In secondo luogo non è indifferente l’apertura ed il sostegno che le istituzioni e le Amministrazioni, in particolare la Regione Toscana, offrono al sistema paritario, riconoscendone la valenza culturale e sociale. Mi riferisco agli strumenti offerti alle famiglie come il “buono scuola” per le scuole dell’infanzia paritarie. Sono, queste, iniziative che mirano ad obiettivi che la politica deve aver presenti –in specie che il maggior numero di bambini possa cioè frequentare la Scuola dell’Infanzia –, ma che nella loro impostazione salvaguardano una maggiore pluralità di servizi e quindi di progetti educativi; sostenendo quindi gli istituti, le persone che vi lavorano e, soprattutto agevolando la libertà di scelta delle famiglie.

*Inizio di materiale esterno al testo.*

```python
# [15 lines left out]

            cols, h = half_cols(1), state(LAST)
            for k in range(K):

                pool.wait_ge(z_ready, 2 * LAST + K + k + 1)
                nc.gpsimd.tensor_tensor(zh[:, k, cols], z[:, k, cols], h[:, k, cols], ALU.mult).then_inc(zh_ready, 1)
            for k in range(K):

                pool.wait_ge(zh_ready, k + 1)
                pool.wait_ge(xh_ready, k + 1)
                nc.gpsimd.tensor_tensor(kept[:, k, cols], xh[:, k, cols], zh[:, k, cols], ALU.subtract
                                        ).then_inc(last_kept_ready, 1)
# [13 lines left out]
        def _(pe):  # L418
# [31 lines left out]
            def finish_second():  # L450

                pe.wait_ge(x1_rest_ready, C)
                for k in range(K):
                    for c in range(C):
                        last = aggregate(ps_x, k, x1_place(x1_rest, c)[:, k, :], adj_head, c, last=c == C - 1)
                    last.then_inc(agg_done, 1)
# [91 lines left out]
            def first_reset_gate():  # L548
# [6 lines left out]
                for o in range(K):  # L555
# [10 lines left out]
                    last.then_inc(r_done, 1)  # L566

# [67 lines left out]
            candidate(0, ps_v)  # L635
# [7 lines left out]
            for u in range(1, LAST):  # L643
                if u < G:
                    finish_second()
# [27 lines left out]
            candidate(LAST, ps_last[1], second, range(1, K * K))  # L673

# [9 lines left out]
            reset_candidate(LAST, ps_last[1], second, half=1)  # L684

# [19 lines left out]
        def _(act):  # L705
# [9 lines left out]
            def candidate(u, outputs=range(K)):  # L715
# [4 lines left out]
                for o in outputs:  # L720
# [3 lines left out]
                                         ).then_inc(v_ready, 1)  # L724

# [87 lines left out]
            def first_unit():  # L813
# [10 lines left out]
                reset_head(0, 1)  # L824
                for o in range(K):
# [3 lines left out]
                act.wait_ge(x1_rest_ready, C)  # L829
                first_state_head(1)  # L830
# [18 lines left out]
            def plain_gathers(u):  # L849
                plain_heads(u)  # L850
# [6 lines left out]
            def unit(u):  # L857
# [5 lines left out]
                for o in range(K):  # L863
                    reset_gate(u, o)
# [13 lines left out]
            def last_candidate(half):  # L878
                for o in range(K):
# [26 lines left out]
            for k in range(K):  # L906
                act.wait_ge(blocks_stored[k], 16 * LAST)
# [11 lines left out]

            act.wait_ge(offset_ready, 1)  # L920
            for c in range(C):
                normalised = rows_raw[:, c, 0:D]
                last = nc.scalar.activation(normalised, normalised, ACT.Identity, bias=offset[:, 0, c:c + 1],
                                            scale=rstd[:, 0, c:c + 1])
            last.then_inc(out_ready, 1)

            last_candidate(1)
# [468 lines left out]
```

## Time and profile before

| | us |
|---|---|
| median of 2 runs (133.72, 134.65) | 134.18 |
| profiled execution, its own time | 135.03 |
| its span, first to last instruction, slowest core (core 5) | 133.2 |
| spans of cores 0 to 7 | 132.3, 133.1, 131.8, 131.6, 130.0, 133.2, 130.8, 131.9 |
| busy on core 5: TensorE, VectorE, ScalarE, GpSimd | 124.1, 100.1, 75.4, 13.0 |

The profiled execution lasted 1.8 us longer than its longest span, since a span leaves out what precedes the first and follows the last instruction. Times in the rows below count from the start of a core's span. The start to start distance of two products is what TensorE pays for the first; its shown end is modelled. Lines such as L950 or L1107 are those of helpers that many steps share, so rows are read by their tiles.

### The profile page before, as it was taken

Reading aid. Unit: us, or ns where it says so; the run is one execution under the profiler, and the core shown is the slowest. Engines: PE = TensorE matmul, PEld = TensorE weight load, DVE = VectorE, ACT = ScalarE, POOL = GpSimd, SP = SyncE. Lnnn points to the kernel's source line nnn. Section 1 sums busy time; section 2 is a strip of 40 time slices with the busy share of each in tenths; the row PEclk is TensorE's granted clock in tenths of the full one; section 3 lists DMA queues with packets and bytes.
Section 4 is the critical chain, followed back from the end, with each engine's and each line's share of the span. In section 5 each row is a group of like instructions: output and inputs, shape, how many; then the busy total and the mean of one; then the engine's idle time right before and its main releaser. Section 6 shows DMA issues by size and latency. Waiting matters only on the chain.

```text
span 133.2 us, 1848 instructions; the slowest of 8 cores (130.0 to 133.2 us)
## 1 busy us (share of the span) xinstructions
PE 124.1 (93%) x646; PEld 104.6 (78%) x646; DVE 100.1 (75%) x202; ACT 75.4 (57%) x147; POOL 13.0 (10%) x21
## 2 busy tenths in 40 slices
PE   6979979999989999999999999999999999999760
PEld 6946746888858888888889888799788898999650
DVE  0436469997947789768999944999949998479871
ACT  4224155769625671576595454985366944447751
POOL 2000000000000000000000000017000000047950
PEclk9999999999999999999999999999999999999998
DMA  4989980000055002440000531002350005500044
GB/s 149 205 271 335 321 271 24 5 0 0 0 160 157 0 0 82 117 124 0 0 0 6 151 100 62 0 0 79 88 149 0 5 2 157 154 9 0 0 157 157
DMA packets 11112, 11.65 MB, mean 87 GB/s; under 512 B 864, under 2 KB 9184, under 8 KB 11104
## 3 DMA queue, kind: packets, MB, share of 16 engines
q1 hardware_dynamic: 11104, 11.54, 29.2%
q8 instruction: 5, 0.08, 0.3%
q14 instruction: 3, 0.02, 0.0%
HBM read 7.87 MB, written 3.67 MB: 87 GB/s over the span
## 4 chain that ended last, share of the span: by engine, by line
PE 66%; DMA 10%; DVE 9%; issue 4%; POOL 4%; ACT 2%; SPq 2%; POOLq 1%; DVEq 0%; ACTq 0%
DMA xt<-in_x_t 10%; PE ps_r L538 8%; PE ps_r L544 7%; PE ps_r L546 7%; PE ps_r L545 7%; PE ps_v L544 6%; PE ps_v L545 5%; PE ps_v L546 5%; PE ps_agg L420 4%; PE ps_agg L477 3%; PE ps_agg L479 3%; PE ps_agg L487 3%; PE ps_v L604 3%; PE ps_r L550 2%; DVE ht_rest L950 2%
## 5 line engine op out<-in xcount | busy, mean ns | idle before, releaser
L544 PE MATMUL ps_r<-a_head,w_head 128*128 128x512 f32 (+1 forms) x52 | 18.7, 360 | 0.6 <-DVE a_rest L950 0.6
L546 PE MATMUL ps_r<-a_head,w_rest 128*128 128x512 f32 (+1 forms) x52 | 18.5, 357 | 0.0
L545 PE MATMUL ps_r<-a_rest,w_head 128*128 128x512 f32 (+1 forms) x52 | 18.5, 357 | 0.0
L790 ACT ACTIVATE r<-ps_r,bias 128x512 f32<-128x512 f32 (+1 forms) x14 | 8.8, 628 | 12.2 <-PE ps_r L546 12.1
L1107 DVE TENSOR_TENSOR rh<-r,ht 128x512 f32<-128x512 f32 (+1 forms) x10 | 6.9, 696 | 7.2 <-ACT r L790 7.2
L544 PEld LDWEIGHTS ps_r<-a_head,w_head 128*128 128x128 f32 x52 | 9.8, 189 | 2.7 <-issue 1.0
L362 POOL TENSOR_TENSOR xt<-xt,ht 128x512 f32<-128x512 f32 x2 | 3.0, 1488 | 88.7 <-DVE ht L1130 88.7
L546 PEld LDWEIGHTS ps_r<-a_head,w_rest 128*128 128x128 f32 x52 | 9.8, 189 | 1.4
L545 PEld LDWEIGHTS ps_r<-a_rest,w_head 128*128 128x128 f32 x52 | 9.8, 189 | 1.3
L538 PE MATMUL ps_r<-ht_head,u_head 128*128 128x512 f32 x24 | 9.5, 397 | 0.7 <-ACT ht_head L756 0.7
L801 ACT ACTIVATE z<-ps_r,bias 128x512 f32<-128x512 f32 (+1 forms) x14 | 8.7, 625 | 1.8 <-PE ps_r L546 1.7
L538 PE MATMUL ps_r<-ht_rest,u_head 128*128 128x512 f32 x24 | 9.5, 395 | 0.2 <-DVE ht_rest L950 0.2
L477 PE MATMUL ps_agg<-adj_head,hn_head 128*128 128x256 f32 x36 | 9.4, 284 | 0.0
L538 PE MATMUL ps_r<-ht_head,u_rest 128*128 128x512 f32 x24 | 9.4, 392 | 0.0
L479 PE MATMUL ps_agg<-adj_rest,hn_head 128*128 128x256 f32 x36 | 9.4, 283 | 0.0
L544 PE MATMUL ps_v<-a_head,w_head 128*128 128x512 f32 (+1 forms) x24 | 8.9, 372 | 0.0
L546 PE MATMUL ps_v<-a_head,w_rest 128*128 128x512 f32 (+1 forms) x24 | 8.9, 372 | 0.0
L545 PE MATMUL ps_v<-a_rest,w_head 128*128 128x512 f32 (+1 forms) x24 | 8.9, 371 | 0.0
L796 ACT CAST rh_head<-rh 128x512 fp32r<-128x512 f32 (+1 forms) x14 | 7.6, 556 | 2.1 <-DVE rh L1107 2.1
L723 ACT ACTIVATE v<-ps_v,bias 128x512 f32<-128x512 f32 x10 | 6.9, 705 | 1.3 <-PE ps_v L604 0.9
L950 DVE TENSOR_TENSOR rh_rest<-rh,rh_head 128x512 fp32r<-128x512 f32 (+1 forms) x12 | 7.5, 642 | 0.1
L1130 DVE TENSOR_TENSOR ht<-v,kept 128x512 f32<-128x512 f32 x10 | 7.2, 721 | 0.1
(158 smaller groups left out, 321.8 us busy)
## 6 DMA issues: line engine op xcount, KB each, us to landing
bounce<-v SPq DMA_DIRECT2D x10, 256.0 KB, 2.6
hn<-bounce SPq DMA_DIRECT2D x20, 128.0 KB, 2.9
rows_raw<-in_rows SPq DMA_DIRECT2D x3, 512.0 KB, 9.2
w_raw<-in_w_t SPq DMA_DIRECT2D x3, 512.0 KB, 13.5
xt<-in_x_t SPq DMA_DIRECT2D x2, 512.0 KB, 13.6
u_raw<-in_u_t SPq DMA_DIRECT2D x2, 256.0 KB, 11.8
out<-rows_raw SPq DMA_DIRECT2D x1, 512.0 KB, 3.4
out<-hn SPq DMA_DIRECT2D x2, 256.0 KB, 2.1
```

Provvedimenti di questa natura rappresentano inoltre un intelligente strumento di salvaguardia delle possibilità lavorative delle famiglie e in particolare delle madri lavoratrici.

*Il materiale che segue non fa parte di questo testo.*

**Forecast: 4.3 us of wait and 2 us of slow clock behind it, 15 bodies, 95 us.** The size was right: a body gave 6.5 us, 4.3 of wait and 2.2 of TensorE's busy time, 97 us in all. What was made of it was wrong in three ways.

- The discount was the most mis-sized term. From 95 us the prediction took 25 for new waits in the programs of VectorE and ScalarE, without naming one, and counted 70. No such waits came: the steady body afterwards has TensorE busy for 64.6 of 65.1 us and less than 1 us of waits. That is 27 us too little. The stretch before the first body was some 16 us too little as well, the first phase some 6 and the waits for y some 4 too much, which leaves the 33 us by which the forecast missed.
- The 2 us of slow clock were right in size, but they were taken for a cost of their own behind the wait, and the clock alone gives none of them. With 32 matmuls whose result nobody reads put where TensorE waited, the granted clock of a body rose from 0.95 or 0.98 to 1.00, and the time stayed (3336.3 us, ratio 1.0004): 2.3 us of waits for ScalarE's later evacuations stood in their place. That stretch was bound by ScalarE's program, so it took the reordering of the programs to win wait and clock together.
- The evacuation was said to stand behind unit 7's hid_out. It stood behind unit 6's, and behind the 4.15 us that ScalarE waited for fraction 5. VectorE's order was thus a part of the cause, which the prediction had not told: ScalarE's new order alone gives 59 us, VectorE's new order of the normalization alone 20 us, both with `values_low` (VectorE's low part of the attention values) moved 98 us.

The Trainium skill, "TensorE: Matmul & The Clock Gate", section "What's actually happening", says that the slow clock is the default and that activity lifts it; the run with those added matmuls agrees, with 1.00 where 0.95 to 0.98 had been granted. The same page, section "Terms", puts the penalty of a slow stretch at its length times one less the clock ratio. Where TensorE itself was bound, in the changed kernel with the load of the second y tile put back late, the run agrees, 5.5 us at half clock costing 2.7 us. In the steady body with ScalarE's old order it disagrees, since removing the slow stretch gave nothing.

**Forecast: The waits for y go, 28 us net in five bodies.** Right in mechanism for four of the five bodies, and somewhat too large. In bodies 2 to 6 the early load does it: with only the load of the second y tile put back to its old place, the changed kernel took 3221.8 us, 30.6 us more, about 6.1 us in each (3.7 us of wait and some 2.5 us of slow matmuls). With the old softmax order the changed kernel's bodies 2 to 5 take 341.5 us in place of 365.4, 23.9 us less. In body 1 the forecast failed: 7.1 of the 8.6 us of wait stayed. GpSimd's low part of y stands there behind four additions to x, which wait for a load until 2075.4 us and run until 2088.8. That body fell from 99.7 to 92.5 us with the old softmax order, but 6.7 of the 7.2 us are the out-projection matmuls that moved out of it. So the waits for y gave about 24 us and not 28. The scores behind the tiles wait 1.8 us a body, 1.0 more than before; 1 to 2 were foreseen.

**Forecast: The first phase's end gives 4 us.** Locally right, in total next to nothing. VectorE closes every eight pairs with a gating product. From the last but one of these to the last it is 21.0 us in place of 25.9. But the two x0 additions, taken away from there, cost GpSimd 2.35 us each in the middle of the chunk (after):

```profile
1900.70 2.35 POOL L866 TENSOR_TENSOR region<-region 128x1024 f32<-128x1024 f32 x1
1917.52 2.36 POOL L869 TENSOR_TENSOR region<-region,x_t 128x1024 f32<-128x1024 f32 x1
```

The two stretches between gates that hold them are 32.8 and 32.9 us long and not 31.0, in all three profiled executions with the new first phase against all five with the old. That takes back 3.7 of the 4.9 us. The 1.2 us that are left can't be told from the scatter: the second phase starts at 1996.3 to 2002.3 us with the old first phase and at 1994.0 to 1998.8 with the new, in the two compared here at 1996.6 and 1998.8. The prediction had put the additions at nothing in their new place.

Credo che sia un segnale importante quello che viene da una politica che, nella bufera nella quale viviamo, decide di ripartire dall’educazione, dai più piccoli, e da un principio di libertà come quello che riguarda l’educazione dei figli.

Ci auguriamo tutti dunque, che si possa continuare su questa strada.

Concludo così con le parole con cui ho concluso la mia lettera pastorale alle famiglie fiorentine

Senza impegno educativo non c’è futuro per il nostro popolo. Senza scuole – statali e paritarie insieme – all’altezza del proprio compito non si dà efficace educazione. Senza un’alleanza tra famiglie e scuola, questa diventa un territorio di nessuno e ne soffre la crescita dei nostri figli. Senza un sostegno delle istituzioni pubbliche a tutto il sistema scolastico, si aprono scenari di diseguaglianze e tutta la società ne soffre. Senza una salda visione della persona umana, della sua dignità e della vocazione sociale, l’educazione rischia di costruire sul vuoto o addirittura di generare degrado.

Il compito di fronte a noi non è da poco: ci sostengano coraggio e speranza. È la Pasqua di Gesù a dare fondamento a tali atteggiamenti: egli che con la sua risurrezione ha vinto la morte, può sostenere ogni rinnovamento di cui ciascuno di noi e la società nel complesso ha bisogno. La presenza del Risorto tra noi è la certezza che la fede ci dona e poterne fare esperienza è quanto auguro in questa Pasqua per ogni famiglia (e per ogni scuola), accompagnandone il cammino con la benedizione che per tutti invoco dal Signore”.